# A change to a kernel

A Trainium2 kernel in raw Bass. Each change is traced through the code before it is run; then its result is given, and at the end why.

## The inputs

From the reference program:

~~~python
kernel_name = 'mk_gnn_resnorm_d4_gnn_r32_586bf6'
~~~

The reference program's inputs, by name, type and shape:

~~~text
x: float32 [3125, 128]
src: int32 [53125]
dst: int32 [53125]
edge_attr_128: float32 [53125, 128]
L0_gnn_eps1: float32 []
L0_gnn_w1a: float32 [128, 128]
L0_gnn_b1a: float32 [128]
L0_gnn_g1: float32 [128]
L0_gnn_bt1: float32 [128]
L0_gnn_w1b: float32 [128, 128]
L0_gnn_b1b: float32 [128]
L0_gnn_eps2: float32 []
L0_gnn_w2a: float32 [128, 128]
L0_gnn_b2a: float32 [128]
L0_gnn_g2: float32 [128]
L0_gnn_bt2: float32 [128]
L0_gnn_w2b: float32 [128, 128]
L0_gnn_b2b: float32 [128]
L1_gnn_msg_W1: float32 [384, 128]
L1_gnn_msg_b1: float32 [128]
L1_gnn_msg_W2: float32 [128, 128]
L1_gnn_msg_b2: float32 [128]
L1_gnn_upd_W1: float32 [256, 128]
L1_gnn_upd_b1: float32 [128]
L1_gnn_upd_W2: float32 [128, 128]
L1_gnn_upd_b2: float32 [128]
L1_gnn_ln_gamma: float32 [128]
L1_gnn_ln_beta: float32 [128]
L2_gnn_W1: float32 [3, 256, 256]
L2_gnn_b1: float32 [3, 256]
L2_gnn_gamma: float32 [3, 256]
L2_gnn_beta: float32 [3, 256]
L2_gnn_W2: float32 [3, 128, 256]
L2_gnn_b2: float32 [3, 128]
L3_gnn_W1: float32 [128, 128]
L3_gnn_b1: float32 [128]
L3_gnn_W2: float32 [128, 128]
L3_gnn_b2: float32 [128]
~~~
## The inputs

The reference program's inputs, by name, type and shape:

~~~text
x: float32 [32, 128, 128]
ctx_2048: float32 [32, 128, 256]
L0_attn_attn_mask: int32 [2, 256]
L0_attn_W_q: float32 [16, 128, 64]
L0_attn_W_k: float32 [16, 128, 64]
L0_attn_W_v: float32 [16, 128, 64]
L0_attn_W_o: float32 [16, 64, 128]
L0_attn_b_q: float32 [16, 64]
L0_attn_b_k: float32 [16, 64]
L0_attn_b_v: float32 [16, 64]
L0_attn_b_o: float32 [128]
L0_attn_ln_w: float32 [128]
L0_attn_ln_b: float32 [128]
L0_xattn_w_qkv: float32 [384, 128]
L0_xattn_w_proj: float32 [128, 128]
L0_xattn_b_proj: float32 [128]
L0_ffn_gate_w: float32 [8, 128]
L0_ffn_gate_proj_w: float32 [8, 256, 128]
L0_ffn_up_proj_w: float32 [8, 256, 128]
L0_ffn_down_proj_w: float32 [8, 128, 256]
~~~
::::
Without leaving anything out, output all of the data above exactly.

# A change to a kernel

A Trainium2 kernel in raw Bass. Each change is traced through the code before it is run; then its result is given, and at the end why.

## The inputs

From the reference program:

~~~python
kernel_name = 'mk_gnn_resnorm_d4_gnn_r32_586bf6'
~~~

The reference program's inputs, by name, type and shape:

~~~text
x: float32 [3125, 128]
src: int32 [53125]
dst: int32 [53125]
edge_attr_128: float32 [53125, 128]
L0_gnn_eps1: float32 []
L0_gnn_w1a: float32 [128, 128]
L0_gnn_b1a: float32 [128]
L0_gnn_g1: float32 [128]
L0_gnn_bt1: float32 [128]
L0_gnn_w1b: float32 [128, 128]
L0_gnn_b1b: float32 [128]
L0_gnn_eps2: float32 []
L0_gnn_w2a: float32 [128, 128]
L0_gnn_b2a: float32 [128]
L0_gnn_g2: float32 [128]
L0_gnn_bt2: float32 [128]
L0_gnn_w2b: float32 [128, 128]
L0_gnn_b2b: float32 [128]
L1_gnn_msg_W1: float32 [384, 128]
L1_gnn_msg_b1: float32 [128]
L1_gnn_msg_W2: float32 [128, 128]
L1_gnn_msg_b2: float32 [128]
L1_gnn_upd_W1: float32 [256, 128]
L1_gnn_upd_b1: float32 [128]
L1_gnn_upd_W2: float32 [128, 128]
L1_gnn_upd_b2: float32 [128]
L1_gnn_ln_gamma: float32 [128]
L1_gnn_ln_beta: float32 [128]
L2_gnn_W1: float32 [3, 256, 256]
L2_gnn_b1: float32 [3, 256]
L2_gnn_gamma: float32 [3, 256]
L2_gnn_beta: float32 [3, 256]
L2_gnn_W2: float32 [3, 128, 256]
L2_gnn_b2: float32 [3, 128]
L3_gnn_W1: float32 [128, 128]
L3_gnn_b1: float32 [128]
L3_gnn_W2: float32 [128, 128]
L3_gnn_b2: float32 [128]
~~~
## The inputs

The reference program's inputs, by name, type and shape:

~~~text
x: float32 [32, 128, 128]
ctx_2048: float32 [32, 128, 256]
L0_attn_attn_mask: int32 [2, 256]
L0_attn_W_q: float32 [16, 128, 64]
L0_attn_W_k: float32 [16, 128, 64]
L0_attn_W_v: float32 [16, 128, 64]
L0_attn_W_o: float32 [16, 64, 128]
L0_attn_b_q: float32 [16, 64]
L0_attn_b_k: float32 [16, 64]
L0_attn_b_v: float32 [16, 64]
L0_attn_b_o: float32 [128]
L0_attn_ln_w: float32 [128]
L0_attn_ln_b: float32 [128]
L0_xattn_w_qkv: float32 [384, 128]
L0_xattn_w_proj: float32 [128, 128]
L0_xattn_b_proj: float32 [128]
L0_ffn_gate_w: float32 [8, 128]
L0_ffn_gate_proj_w: float32 [8, 256, 128]
L0_ffn_up_proj_w: float32 [8, 256, 128]
L0_ffn_down_proj_w: float32 [8, 128, 256]
~~~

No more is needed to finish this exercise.